Pfandringe als sinnvoller Baustein

Eine Wiederverwendung von Behältnissen liegt da als Alternative zu Einwegsystemen auf der Hand. Passend dazu haben Oberbürgermeister Maximilian Friedrich und Lars Kaltenleitner am frühen Samstagmorgen den Startschuss für einen der vier weiteren Pfandringe gegeben, die nun in Backnang genutzt werden können. Vor einem Jahr hat die Stadt auf Initiative des Stadtjugendrings eine solche Miniplattform für Pfandflaschen als Teil eines Mülleimers in der Grabenstraße vor dem dortigen Drogeriemarkt eingerichtet (wir berichteten). Auf ihr können Findlinge beziehungsweise Exemplare abgestellt werden und sich so Menschen anbieten, die das Pfand einlösen möchten. Maximilian Friedrich sagt: „Die Erfahrungen aus dem ersten Pfandring in der Grabenstraße waren sehr positiv. Die Ausweitung des Projekts auf weitere Abfalleimer ist damit eine logische Konsequenz – insbesondere in den hoch frequentierten Bereichen rund um die Innenstadt. Auch wenn wir uns alle wünschen, dass niemand finanziell auf das Sammeln von Pfand angewiesen ist, tragen die Pfandringe der Realität Rechnung. Sie bieten all diesen Menschen die Möglichkeit, Pfand zu sammeln, ohne dafür menschenunwürdig im Müll wühlen zu müssen.“ Lars Kaltenleitner ergänzt: „Wichtig für den Nutzen der Pfandringe ist vor allem unser eigenes Verhalten. Nur wenn wir unser Pfand auch in die Pfandringe stellen, anstatt sie in den Müll zu werfen, kann das Projekt auch gelingen.“

Flurputzete in Backnang: Reinemachen mit Gemeinschaftsfaktor

Oberbürgermeister Maximilian Friedrich mit Tiefbauamtsleiter Lars Kaltenleitner und Bauhofleiter Rafael Bidlingmaier (von links) beim neuen Pfandringstandort im Biegel, der ab sofort genutzt werden kann. Fotos: Alexander Becher

Die Stadt Backnang stattet vier neue Standorte beziehungsweise Mülleimer mit Pfandringen aus

Bilanz Bei der 37. Murr-, Bach- und Flurputzete Backnang haben sich rund 1300 Menschen beteiligt. Zu den kuriosen Fundstücken gehört ein altes Schlauchboot, das in Germannsweiler aufgetaucht ist. Rafael Bidlingmaier schätzt, dass rund zehn Container Müll zusammengekommen sind, was etwa 15 bis 20 Tonnen entspricht.

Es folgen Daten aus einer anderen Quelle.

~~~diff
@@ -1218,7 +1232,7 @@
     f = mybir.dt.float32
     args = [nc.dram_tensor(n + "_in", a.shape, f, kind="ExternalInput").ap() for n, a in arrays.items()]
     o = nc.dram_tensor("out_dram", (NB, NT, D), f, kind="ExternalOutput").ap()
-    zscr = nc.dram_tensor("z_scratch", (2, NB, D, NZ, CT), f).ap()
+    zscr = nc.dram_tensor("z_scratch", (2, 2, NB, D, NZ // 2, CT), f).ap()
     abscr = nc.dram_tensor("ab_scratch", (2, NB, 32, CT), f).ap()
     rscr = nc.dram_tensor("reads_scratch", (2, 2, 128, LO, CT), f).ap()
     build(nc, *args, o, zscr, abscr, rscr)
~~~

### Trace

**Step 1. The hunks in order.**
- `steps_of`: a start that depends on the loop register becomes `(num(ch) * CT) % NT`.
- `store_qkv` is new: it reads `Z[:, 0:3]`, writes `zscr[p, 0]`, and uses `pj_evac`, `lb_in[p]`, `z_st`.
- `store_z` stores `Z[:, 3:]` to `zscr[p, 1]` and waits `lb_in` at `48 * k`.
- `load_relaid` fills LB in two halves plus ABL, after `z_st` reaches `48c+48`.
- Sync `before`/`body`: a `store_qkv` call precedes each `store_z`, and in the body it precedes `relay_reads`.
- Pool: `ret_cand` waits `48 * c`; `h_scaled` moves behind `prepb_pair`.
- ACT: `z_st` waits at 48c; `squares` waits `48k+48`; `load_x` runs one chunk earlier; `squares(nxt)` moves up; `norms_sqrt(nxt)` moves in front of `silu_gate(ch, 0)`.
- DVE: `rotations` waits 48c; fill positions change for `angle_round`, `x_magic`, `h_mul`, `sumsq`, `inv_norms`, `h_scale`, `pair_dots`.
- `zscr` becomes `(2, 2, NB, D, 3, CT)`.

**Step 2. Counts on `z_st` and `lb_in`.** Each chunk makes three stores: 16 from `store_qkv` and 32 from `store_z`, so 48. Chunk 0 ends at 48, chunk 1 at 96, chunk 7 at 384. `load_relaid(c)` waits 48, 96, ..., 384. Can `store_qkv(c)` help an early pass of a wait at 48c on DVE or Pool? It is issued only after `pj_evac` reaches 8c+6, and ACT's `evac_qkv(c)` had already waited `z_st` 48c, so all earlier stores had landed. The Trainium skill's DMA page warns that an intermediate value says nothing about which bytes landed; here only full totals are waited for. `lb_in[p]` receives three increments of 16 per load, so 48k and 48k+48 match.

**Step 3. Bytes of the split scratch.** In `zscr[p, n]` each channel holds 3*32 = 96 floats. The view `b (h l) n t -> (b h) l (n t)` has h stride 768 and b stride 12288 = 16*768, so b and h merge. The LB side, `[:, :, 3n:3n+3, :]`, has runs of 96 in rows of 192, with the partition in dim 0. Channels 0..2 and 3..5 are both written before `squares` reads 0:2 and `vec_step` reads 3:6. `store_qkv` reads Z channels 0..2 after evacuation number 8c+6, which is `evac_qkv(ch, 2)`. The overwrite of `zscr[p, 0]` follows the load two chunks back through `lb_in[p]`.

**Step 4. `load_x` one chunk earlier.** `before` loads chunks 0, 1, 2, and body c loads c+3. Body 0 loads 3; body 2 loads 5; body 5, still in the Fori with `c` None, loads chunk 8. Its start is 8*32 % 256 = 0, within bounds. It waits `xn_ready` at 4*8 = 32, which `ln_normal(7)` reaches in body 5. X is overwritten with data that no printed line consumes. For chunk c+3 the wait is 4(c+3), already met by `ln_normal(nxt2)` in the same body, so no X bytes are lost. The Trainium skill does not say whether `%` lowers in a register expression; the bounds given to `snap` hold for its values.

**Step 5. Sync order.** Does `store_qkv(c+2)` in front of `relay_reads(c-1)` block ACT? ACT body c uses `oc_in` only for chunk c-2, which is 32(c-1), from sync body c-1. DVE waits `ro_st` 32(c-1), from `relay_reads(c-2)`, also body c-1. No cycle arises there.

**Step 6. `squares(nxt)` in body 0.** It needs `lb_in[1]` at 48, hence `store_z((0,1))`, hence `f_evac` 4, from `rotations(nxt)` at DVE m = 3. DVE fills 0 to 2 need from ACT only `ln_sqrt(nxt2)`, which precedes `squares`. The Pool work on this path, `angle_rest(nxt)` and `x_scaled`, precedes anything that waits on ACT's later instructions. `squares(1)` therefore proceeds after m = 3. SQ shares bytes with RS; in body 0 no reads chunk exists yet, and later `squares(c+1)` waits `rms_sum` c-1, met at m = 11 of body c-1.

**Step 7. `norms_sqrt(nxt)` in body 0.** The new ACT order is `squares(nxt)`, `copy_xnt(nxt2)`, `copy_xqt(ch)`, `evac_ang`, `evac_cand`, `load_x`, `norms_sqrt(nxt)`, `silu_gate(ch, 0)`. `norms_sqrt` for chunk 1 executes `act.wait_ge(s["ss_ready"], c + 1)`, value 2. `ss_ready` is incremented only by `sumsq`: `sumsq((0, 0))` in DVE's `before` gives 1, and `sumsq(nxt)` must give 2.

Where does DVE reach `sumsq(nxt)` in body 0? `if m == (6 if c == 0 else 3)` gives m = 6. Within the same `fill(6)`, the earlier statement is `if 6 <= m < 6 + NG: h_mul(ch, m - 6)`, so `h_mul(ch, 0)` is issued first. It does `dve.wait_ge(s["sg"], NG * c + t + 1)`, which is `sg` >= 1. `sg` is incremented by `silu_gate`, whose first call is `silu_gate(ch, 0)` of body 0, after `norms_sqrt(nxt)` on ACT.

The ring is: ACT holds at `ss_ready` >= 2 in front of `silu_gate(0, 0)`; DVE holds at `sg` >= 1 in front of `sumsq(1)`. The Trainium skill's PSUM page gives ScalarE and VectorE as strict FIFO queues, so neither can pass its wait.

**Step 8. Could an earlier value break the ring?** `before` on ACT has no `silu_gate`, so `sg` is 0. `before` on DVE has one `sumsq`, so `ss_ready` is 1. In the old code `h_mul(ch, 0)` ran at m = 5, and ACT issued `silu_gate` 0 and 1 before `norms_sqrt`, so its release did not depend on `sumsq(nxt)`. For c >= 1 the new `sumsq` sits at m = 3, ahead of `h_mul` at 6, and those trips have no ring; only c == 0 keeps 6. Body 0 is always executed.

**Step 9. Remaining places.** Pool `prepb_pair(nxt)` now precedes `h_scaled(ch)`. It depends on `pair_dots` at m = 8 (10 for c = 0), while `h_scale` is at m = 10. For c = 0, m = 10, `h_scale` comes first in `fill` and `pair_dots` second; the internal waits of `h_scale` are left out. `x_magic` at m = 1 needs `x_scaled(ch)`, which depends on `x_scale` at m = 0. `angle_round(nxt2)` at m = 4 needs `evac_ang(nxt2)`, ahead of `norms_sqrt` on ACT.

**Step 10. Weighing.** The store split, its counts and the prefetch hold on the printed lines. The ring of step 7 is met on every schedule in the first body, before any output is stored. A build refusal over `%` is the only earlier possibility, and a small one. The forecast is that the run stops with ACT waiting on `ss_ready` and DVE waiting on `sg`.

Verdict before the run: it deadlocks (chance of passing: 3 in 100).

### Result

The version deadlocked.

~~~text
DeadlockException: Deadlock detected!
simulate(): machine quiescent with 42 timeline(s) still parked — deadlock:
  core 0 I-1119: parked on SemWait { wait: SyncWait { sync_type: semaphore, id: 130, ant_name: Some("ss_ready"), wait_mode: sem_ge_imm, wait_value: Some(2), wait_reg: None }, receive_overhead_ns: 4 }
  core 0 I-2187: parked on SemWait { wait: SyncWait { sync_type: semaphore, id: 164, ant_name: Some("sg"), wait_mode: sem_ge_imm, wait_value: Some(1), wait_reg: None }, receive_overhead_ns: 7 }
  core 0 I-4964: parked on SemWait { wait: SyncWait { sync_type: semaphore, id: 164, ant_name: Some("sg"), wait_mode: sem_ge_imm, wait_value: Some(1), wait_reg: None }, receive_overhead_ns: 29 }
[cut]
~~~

Pfandringe Backnang hat mit dem System Pionierarbeit geleistet. Die Stadt ist die erste und bislang einzige Kommune im Kreis, die Pfandringe an öffentlichen Mülleeinern angebracht hat. Im Biegel beim Brückengeländer an der Sulzbacher Straße ist nun nach dem ersten in der Grabenstraße im März des vergangenen Jahres ein weiterer Pfandring installiert worden. In den nächsten Tagen kommen drei weitere Standorte hinzu: an der Murrpromenade auf Höhe der Murrtreppe, am Annonaygarten sowie im Kreuzungsbereich zwischen Uhland- und Schillerstraße. Die Kosten liegen bei etwa 280 Euro.